Consider a relation $R = \{(x,y) \in (\mathbb{N}\times\mathbb{N}): 2y\leq x \leq 3y\}$
Is this relation antisymmetric? I can't even find any $(x,y)$ such that $(x,y)\in R \land (y,x)\in R$ , (note -$0\notin \mathbb{N}$)
or the relation
$R = \{(x,y) \in (\mathbb{N}\times\mathbb{N}): 2x \mid y\}$
In this case also there isn't any $(x,y)$ such that $(x,y)\in R \land (y,x)\in R$
does that make the relation antisymmetric?
On
Yes, these relations are antisymmetric.

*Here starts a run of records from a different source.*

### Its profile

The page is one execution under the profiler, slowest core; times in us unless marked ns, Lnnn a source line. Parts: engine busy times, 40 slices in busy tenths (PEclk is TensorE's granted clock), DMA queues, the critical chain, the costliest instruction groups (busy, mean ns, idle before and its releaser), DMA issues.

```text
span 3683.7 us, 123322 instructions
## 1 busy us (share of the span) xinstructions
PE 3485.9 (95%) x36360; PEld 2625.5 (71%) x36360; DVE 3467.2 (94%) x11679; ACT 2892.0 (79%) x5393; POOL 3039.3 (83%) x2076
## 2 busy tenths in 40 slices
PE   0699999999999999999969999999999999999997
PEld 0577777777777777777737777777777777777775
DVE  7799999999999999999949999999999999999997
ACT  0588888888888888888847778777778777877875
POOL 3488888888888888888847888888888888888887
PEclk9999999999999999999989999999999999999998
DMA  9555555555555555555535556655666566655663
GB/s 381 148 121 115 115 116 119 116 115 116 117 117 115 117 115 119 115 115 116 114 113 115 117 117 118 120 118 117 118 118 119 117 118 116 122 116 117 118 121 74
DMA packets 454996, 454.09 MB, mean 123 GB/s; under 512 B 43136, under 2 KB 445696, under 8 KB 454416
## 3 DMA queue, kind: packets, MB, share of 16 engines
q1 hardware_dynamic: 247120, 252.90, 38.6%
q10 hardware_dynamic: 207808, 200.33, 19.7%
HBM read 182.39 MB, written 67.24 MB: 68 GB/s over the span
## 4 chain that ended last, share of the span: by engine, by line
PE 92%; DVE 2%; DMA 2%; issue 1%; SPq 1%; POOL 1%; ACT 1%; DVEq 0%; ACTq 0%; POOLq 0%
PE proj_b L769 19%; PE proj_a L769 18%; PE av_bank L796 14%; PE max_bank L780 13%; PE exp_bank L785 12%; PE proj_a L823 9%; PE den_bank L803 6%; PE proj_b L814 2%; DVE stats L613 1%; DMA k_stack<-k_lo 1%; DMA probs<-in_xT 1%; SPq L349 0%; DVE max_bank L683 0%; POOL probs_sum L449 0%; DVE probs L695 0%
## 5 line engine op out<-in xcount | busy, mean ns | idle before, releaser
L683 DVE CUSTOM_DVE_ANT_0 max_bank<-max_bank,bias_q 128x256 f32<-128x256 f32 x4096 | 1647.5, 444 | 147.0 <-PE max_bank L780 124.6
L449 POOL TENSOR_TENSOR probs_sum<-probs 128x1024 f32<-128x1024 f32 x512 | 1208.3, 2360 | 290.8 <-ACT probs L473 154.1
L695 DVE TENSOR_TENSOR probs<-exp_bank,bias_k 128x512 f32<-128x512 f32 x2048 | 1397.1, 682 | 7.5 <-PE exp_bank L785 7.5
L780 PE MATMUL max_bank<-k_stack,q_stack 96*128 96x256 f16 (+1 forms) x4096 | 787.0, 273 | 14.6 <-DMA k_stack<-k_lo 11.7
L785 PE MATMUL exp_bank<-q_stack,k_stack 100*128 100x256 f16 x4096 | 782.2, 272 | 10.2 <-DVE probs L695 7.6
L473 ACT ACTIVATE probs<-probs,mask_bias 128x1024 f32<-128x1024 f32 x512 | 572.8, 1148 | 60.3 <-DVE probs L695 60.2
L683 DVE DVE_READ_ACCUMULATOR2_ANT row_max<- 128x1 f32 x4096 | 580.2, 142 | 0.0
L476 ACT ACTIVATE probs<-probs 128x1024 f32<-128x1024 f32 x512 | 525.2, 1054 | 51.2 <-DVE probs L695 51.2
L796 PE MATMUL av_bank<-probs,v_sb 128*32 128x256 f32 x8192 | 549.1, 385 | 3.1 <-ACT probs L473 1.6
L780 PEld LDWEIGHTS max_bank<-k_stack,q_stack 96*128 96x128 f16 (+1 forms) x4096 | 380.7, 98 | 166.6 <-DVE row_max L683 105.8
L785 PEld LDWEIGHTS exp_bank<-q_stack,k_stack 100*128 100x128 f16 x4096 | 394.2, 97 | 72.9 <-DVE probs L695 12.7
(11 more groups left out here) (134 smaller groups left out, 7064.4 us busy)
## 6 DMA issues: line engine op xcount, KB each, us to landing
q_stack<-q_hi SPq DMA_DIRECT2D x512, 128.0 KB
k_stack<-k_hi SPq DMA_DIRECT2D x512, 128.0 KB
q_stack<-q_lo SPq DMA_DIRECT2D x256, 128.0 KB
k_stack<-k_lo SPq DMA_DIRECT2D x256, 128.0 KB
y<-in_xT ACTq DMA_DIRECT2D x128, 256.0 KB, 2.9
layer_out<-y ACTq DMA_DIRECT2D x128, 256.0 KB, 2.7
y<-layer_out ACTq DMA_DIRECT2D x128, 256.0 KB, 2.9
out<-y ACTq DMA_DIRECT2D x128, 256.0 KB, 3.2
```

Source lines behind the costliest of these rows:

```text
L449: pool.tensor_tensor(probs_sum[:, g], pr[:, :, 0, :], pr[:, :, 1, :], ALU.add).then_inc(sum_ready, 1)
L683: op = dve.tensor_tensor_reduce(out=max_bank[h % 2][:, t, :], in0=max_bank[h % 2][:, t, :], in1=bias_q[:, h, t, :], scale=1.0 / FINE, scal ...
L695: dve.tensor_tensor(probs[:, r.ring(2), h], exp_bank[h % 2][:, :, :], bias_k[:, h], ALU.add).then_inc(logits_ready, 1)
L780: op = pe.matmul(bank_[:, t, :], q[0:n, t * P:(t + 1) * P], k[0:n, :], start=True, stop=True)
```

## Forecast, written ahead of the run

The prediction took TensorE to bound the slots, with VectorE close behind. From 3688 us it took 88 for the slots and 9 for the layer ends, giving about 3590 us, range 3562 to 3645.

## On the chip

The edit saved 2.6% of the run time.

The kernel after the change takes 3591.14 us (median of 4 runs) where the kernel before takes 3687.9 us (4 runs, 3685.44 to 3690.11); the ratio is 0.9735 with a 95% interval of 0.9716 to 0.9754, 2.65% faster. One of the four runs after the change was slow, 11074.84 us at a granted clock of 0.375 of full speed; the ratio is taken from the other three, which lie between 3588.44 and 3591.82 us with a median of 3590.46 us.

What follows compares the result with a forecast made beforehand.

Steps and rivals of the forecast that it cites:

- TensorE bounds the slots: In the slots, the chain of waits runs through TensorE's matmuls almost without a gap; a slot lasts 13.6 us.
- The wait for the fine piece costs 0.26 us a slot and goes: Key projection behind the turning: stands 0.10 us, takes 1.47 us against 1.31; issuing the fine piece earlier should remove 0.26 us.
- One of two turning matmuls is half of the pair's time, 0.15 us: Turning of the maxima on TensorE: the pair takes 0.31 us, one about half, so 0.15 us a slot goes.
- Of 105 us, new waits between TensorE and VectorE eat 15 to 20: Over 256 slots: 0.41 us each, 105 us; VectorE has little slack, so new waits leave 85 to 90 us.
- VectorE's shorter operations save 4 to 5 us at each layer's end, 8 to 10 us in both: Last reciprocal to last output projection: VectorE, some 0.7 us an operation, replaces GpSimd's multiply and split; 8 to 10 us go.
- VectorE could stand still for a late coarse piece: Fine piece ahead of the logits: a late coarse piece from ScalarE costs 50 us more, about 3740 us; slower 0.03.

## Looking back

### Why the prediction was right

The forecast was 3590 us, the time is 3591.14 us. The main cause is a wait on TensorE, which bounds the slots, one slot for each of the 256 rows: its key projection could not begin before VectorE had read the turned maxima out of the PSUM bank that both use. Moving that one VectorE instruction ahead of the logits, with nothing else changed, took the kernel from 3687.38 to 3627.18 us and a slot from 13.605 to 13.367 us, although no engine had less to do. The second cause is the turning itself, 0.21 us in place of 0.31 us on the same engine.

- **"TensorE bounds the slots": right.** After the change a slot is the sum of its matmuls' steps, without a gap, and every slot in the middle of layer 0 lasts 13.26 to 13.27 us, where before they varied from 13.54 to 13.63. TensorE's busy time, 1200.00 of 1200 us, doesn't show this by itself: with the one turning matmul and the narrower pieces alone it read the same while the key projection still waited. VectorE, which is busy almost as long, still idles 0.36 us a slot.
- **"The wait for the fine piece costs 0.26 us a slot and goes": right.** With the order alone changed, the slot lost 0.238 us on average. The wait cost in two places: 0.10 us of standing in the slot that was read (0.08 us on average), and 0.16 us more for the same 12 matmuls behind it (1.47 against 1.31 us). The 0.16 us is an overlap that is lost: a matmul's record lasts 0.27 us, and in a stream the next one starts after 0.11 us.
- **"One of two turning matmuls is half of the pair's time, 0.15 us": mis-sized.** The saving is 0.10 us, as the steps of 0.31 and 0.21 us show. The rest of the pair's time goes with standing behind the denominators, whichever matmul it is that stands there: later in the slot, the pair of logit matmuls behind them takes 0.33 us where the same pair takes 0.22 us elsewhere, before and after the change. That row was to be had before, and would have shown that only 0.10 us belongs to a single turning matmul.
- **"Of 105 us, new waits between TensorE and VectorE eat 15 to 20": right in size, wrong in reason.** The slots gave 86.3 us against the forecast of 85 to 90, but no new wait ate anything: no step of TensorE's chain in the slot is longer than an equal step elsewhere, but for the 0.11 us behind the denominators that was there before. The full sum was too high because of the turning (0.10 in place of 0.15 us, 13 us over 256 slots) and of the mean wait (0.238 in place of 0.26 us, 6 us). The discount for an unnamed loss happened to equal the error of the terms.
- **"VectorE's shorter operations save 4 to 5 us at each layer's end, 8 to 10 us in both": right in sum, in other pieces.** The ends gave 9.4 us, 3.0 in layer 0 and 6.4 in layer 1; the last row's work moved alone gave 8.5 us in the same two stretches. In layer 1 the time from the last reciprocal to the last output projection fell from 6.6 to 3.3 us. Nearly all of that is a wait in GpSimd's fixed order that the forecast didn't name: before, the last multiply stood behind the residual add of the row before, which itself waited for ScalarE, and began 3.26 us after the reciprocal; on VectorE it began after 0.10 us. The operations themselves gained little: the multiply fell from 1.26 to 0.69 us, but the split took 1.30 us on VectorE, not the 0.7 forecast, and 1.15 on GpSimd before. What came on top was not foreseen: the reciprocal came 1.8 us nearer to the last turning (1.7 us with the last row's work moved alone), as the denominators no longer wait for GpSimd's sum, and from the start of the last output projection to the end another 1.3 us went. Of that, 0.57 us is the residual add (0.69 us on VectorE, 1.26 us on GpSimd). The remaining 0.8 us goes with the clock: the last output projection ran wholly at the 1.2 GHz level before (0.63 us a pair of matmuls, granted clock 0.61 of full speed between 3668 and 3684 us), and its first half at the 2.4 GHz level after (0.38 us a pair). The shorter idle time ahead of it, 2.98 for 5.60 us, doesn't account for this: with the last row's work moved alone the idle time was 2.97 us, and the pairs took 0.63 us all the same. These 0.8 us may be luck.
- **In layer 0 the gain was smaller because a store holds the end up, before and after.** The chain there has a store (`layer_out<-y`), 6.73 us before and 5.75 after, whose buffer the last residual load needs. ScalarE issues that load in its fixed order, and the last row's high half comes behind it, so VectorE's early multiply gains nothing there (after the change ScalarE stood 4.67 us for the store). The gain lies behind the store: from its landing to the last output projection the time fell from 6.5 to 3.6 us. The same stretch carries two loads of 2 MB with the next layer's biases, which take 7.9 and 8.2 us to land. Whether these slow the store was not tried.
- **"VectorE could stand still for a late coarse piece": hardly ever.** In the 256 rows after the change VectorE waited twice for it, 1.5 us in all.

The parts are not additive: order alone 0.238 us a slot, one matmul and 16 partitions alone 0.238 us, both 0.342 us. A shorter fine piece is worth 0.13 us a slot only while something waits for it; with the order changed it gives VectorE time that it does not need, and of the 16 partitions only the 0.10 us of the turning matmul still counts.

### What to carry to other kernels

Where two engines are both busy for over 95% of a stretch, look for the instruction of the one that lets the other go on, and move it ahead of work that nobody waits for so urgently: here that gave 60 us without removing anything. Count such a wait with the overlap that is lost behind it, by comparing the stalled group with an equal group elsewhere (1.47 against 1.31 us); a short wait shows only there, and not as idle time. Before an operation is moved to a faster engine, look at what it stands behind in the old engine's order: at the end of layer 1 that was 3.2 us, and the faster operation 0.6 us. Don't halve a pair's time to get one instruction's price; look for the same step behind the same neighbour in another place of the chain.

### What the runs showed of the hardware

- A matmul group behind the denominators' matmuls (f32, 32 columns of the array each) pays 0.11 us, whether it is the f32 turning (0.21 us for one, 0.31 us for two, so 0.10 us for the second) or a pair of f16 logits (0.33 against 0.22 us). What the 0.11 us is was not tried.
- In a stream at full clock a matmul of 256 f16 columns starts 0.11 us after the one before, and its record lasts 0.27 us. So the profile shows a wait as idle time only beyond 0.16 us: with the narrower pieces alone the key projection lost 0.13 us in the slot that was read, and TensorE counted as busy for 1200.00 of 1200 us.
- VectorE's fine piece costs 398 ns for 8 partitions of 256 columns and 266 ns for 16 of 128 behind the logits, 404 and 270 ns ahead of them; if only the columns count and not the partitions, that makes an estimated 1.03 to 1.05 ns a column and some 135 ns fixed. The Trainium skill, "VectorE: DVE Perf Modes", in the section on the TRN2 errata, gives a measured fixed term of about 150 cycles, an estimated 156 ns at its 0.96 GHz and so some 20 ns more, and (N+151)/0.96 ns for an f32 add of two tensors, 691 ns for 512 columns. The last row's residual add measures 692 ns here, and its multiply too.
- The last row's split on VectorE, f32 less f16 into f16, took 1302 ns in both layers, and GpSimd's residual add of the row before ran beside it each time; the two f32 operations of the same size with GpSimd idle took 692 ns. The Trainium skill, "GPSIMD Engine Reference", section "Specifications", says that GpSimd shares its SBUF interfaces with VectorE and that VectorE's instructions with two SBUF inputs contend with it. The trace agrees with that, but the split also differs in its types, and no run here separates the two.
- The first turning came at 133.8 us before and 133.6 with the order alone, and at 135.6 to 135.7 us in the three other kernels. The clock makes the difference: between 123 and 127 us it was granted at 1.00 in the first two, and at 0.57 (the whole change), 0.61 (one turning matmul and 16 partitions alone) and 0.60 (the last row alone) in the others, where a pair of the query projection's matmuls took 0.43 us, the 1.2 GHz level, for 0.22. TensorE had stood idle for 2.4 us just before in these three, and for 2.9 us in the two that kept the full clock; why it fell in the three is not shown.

To show a relation is antisymmetric, you need to show that if $(x,y) \in R$ and $(y,x) \in R$, then $x=y$. This is a statement of the form "if $P$, then $Q$." As you noted, $P$ is always false - there is no pair $(x,y)$ such that $(x,y) \in R$ and $(y,x) \in R$. This makes the implication "if $P$, then $Q$" vacuously true.
Another way to think about it is that "if $(x,y) \in R$ and $(y,x) \in R$, then $x=y$" is the same as saying "there is no pair of distinct elements $x \neq y$ such that both $(x,y) \in R$ and $(y,x) \in R$." Certainly this is true, because for any pair $(x,y)$ you come up with such that $(x,y) \in R$, you know that $(y,x) \notin R$.
By definition a relation $R$ on a set $X$ is antisymmetric if $$(x,y),(y,x)\in R\ \Rightarrow\ x=y.$$ So both the relations you give are antisymmetric; I believe you are able prove the implication for both relations.
I'm not sure what you mean by your question title; what does it mean for a relation 'not to apply'? If there are no $x,y\in X$ such that $(x,y),(y,x)\in R$ then the implication above is (voidly) valid.